On peut s'interroger sur le silence qui entoure la réforme des structures hospitalières en France alors qu'elle commande le bon fonctionnement et l'équilibre financier de notre système hospitalier au bord de la faillite. Il serait grand temps qu'un large débat s'instaure sur ce sujet.
2 Le modèle français des Centres de santé
Ces centres sont le fruit d'initiatives le plus souvent privées, remontant loin dans le passé, d'inspiration religieuse ou laïque, industrielle comme celles du Groupe Schneider au Creusot ou municipale. Ce sont ces initiatives privées qui ont aussi permis la création de réseaux, au départ totalement bénévoles, de systèmes de sécurité sociale comme celui de la sécurité sociale agricole.

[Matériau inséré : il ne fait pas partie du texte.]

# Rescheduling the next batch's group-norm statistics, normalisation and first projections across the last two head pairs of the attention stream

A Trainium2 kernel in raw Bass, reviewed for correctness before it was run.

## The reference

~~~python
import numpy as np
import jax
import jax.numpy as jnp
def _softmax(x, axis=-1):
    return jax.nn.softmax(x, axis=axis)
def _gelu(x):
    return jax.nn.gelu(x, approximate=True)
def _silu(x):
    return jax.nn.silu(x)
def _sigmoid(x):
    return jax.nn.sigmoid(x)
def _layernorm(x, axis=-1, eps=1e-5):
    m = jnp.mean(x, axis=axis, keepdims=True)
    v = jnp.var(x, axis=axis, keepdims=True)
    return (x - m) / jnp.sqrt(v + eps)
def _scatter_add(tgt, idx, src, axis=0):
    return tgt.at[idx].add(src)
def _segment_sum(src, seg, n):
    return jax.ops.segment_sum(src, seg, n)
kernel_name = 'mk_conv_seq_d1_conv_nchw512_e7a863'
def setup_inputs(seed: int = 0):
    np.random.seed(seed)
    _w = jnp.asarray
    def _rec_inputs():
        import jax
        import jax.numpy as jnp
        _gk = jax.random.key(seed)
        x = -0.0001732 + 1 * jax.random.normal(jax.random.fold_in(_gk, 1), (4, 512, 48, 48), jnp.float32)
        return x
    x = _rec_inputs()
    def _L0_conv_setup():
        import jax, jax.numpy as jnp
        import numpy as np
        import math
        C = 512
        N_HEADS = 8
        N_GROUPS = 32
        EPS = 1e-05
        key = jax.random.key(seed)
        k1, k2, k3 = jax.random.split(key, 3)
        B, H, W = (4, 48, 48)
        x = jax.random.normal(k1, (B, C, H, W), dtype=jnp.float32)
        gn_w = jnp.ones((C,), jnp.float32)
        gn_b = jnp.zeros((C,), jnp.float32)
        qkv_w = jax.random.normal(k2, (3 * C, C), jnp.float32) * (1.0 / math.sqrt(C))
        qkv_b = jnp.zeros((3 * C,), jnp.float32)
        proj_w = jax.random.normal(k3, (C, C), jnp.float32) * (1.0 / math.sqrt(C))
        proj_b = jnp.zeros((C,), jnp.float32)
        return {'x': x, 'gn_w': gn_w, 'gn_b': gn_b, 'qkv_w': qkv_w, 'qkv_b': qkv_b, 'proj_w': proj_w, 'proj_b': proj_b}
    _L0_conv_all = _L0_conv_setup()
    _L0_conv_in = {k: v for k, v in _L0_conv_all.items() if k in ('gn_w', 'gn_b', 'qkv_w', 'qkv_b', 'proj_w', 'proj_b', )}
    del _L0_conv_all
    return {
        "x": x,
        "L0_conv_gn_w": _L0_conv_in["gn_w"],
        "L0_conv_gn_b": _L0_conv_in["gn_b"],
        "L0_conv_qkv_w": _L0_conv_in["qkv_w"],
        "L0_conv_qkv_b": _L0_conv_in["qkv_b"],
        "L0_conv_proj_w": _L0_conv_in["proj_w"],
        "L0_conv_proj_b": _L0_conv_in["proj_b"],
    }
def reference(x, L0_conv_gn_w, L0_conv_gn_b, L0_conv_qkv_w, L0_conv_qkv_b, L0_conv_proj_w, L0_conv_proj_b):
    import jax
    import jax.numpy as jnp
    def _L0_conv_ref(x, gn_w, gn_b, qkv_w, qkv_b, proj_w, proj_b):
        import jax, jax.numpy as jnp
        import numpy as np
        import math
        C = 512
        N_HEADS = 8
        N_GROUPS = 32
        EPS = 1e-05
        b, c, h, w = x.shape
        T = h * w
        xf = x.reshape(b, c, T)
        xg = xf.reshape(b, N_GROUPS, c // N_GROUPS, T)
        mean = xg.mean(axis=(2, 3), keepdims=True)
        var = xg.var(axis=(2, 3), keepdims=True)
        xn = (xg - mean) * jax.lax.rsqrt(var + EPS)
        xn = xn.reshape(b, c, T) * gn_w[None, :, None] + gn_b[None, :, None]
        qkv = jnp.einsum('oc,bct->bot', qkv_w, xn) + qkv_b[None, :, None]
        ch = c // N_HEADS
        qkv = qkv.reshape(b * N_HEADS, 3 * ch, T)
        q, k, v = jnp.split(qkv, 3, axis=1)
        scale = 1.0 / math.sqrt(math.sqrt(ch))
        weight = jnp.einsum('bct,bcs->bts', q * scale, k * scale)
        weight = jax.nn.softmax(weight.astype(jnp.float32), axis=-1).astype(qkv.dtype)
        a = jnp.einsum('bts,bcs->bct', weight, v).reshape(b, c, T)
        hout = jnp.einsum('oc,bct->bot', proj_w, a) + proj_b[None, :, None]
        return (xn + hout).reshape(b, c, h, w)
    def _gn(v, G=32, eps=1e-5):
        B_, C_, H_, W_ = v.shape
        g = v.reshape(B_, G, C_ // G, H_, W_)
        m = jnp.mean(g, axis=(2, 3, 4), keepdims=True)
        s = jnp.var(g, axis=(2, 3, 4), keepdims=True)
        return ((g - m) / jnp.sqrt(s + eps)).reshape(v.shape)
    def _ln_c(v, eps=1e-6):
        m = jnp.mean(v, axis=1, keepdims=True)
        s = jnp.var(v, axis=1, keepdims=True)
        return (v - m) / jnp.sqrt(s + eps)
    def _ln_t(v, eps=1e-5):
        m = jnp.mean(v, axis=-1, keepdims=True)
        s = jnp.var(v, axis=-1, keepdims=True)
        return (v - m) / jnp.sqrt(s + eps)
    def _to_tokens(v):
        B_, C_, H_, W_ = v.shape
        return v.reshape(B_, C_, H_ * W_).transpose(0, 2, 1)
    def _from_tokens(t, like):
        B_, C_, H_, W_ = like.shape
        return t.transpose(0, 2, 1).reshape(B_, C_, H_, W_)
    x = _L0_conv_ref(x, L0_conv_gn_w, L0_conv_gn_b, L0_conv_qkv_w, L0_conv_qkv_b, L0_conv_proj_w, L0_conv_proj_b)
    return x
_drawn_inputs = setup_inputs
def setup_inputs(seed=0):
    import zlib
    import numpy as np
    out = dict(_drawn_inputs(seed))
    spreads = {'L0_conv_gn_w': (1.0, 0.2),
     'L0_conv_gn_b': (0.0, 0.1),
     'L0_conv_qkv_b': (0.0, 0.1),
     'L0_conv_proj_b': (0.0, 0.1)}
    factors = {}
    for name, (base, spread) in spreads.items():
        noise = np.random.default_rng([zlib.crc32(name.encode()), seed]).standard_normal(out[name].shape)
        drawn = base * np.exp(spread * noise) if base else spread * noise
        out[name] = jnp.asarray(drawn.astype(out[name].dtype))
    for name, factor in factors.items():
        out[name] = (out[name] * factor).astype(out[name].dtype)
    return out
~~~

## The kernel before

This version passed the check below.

Un très grand nombre de ces centres de santé dont la gestion est décentralisée existe aujourd'hui en France. Fruit d'initiatives privées et publiques décentralisées, ils combinent des financements de municipalités et d'autorités départementales insérées dans notre système de Sécurité Sociale. Ils combinent aussi différents types de services dont la Protection Maternelle et Infantile (PMI) à laquelle la France doit notamment d'avoir le meilleur taux au monde de mortalité au bas âge.
3 Conclusion
Il ne faudrait pas que les pays émergents et en développement suivent toujours l'exemple des systèmes hospitaliers des pays développés. Ils sont encore trop souvent attirés par des structures publiques rigides. Les progrès des structures de santé dépendent aussi d'initiatives décentralisées. L'exemple des centres de santé en est une bonne illustration et mériterait d'être mieux connu dans ces pays.